We first find where the "Key was built..." string is located, and where it is used:

$ objdump -s -j .rodata ./RevEng500Client.uncompressed | grep "Key was"
 8187960 65720000 4b657920 77617320 6275696c  er..Key was buil
$ objdump -d ./RevEng500Client.uncompressed | grep -A1 8187964
 804834a:       68 64 79 18 08          push   $0x8187964
 804834f:       e8 40 12 0e 00          call   0x8129594

Now we set a break point just before (what we assume is) the "printf" call at address 0x804834f. However, the code runs without triggering the break point.
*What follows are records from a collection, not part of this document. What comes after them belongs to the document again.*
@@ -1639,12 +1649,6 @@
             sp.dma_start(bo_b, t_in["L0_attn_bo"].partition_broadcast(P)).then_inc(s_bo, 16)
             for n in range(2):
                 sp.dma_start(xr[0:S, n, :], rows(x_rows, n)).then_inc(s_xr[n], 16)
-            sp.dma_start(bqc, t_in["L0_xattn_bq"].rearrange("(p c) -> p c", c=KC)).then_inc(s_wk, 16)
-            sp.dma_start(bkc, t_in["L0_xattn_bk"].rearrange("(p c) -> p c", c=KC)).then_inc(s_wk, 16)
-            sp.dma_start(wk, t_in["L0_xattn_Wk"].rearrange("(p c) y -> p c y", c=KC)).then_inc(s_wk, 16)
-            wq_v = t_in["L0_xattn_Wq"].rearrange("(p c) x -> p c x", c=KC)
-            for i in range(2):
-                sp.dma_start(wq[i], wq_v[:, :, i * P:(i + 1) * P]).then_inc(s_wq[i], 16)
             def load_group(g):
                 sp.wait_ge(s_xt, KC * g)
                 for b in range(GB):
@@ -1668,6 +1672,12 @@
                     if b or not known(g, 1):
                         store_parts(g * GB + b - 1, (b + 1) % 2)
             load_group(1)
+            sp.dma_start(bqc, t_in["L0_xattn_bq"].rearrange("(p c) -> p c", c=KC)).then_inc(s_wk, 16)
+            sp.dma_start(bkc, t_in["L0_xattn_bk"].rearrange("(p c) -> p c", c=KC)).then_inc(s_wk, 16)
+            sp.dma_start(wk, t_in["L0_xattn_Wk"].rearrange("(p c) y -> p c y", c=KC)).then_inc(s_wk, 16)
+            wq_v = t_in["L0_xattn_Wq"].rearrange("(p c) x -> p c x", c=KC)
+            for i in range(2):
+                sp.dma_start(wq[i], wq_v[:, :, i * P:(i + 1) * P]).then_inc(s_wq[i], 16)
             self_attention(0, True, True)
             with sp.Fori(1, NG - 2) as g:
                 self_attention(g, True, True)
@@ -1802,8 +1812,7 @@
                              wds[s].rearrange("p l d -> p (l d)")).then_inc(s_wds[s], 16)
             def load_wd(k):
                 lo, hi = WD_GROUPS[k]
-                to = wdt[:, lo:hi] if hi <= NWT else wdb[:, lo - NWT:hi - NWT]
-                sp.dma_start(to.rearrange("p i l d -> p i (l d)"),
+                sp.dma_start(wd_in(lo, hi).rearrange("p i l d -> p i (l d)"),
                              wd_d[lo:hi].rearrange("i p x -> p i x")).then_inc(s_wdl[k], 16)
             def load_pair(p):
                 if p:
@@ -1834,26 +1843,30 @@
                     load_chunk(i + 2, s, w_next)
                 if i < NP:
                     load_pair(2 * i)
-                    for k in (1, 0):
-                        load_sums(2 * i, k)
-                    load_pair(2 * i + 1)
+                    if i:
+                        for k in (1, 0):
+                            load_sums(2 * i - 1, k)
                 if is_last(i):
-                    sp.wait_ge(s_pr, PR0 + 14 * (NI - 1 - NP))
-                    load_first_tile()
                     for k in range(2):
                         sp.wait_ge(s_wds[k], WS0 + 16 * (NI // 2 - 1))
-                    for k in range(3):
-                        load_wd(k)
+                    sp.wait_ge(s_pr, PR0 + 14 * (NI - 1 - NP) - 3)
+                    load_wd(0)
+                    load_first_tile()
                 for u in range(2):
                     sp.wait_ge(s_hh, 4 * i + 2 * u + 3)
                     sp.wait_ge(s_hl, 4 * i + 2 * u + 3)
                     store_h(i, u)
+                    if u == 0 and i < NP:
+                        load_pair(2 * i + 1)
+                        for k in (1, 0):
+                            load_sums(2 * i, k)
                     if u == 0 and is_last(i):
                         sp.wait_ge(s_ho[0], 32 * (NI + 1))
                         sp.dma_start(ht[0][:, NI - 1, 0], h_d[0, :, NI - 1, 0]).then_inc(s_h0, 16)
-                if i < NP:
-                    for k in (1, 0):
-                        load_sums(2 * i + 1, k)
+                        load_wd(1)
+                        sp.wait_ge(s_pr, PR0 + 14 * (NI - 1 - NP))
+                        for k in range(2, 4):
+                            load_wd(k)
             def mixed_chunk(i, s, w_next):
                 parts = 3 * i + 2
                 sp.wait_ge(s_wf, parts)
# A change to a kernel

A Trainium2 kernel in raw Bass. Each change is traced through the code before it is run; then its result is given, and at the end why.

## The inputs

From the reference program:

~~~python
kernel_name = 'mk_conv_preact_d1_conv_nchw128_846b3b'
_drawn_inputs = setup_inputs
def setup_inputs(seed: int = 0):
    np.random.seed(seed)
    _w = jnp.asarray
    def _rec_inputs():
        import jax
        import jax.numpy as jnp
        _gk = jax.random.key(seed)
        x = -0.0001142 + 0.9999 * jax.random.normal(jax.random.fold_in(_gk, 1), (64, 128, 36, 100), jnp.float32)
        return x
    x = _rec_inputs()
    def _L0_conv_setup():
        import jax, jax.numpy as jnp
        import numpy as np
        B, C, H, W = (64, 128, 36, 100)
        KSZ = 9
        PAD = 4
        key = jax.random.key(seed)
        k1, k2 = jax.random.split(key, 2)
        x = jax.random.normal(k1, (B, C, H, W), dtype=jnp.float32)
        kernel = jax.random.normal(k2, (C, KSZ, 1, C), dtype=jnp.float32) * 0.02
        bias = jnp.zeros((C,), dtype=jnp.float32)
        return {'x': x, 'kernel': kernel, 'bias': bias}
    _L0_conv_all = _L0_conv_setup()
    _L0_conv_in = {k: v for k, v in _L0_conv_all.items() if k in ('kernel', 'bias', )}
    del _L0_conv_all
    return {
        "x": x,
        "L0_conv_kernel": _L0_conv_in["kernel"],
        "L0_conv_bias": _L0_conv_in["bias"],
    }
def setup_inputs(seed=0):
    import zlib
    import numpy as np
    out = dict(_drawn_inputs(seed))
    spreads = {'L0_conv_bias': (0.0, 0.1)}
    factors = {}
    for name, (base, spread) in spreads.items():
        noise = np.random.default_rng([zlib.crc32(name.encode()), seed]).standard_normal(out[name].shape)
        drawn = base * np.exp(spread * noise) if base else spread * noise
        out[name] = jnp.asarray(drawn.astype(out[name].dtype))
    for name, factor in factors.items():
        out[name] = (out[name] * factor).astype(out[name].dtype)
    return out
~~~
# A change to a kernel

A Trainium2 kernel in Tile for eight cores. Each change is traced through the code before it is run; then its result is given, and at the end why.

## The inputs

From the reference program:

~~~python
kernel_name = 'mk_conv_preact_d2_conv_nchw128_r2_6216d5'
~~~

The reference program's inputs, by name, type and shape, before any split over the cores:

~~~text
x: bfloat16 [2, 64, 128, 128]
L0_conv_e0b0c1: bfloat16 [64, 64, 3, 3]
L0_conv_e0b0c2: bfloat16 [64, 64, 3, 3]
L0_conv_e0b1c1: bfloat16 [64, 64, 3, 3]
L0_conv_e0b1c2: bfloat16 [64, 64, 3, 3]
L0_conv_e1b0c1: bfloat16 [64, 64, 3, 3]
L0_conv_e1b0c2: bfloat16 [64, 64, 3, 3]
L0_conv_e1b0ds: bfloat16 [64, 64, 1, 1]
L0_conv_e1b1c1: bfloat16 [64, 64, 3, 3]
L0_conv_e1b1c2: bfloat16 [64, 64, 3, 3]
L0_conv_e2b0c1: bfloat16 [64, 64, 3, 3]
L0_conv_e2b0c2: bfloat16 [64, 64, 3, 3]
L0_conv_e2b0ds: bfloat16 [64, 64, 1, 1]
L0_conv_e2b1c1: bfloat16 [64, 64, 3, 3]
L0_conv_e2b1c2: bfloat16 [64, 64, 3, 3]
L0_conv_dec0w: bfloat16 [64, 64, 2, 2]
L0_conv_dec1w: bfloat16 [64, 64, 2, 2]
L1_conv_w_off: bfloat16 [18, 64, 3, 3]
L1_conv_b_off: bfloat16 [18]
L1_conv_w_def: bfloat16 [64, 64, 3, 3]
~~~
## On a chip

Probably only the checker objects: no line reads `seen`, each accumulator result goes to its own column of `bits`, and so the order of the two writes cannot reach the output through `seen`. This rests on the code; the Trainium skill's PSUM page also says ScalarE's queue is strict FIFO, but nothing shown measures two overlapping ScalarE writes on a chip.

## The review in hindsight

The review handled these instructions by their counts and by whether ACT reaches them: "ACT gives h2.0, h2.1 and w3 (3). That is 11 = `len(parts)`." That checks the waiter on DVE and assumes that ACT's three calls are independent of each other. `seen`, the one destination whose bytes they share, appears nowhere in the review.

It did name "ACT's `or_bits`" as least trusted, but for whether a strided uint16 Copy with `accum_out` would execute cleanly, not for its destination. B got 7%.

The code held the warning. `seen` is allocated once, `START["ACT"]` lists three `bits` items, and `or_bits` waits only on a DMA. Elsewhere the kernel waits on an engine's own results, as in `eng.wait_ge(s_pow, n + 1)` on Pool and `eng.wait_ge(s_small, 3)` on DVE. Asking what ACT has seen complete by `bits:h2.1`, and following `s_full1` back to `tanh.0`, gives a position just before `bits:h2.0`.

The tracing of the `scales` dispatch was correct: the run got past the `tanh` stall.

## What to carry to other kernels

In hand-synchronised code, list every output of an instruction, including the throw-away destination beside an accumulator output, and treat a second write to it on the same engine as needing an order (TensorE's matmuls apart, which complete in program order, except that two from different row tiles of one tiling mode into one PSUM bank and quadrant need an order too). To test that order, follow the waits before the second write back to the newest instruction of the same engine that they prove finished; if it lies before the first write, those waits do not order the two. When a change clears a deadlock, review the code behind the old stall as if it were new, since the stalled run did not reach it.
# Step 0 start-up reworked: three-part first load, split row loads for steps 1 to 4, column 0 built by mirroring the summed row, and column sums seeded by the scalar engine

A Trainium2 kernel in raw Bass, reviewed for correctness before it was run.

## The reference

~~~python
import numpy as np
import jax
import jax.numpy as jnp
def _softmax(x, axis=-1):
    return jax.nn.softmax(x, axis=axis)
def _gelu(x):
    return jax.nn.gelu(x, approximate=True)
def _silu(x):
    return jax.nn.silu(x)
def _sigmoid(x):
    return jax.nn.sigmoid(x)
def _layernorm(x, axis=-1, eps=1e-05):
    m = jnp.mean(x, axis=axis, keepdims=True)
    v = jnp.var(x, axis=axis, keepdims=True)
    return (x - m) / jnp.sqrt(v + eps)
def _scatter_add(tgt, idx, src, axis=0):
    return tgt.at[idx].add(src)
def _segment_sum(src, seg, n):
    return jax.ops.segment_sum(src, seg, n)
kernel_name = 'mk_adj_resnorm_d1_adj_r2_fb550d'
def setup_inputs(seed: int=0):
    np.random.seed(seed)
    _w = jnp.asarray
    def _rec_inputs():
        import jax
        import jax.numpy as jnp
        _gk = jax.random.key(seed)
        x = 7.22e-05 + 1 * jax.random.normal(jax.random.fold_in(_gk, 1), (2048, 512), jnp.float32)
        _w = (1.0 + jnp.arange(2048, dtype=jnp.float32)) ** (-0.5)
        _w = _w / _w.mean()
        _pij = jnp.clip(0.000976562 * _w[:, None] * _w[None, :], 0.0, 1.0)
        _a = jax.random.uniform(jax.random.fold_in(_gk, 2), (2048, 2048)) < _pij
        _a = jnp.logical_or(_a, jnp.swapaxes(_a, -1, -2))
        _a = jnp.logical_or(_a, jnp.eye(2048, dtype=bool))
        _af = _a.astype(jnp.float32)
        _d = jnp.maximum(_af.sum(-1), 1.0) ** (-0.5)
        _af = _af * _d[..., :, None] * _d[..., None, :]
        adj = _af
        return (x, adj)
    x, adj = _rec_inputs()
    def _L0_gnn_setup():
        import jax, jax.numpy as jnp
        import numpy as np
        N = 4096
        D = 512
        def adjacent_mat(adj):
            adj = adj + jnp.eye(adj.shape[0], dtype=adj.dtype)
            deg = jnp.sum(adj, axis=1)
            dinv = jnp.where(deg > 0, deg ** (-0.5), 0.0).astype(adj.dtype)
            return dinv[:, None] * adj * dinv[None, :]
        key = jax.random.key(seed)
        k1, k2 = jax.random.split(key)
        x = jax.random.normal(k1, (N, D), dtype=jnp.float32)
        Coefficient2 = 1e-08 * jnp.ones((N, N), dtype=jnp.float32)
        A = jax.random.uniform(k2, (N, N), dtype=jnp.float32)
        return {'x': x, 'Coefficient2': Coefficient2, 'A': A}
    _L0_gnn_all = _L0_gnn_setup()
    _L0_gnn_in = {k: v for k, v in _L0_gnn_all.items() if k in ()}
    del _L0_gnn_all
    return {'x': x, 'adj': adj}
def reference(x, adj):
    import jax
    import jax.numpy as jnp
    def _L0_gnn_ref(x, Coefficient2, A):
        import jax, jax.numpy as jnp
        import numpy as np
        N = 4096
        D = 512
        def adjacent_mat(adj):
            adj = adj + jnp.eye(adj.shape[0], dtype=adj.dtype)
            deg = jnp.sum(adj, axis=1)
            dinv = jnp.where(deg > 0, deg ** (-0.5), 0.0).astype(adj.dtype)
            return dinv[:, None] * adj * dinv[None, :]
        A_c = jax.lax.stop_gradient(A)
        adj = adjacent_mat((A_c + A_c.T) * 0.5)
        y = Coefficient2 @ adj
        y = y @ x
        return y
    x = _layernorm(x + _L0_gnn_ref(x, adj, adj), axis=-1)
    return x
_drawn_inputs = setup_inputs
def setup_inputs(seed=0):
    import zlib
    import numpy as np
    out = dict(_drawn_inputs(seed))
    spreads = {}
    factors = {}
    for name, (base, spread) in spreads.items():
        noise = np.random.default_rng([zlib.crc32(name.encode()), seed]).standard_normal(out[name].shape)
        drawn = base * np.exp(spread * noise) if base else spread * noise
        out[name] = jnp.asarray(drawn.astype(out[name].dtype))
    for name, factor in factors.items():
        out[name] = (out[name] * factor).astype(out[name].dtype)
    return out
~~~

While messing around more with break points in other locations, we see that gdb has reported that the program is threaded. Since we're unable to stop at a break point we know is being called, we shift gears and tell gdb to follow the child thread instead of staying on the parent with the "set follow-fork-mode child" gdb command.

Now following the correct thread, we try again, this time stopping at 0x804834f. From here, we scan through memory, looking for the now-classic two-word key pattern:

(gdb) gcore
^Z
$ strings core.5919 | egrep '^[A-Z][a-z]+ [A-Z][a-z]+$'
Exhibitory Overproduction

Besides identifying important functions by looking for where arguments are being used, another way to deal with static binaries is to find all the "int 0x80" calls. These are the system calls for accessing low-level kernel interfaces. Since these are only the most basic of operations, it is much more limiting than being able to search for shared library calls.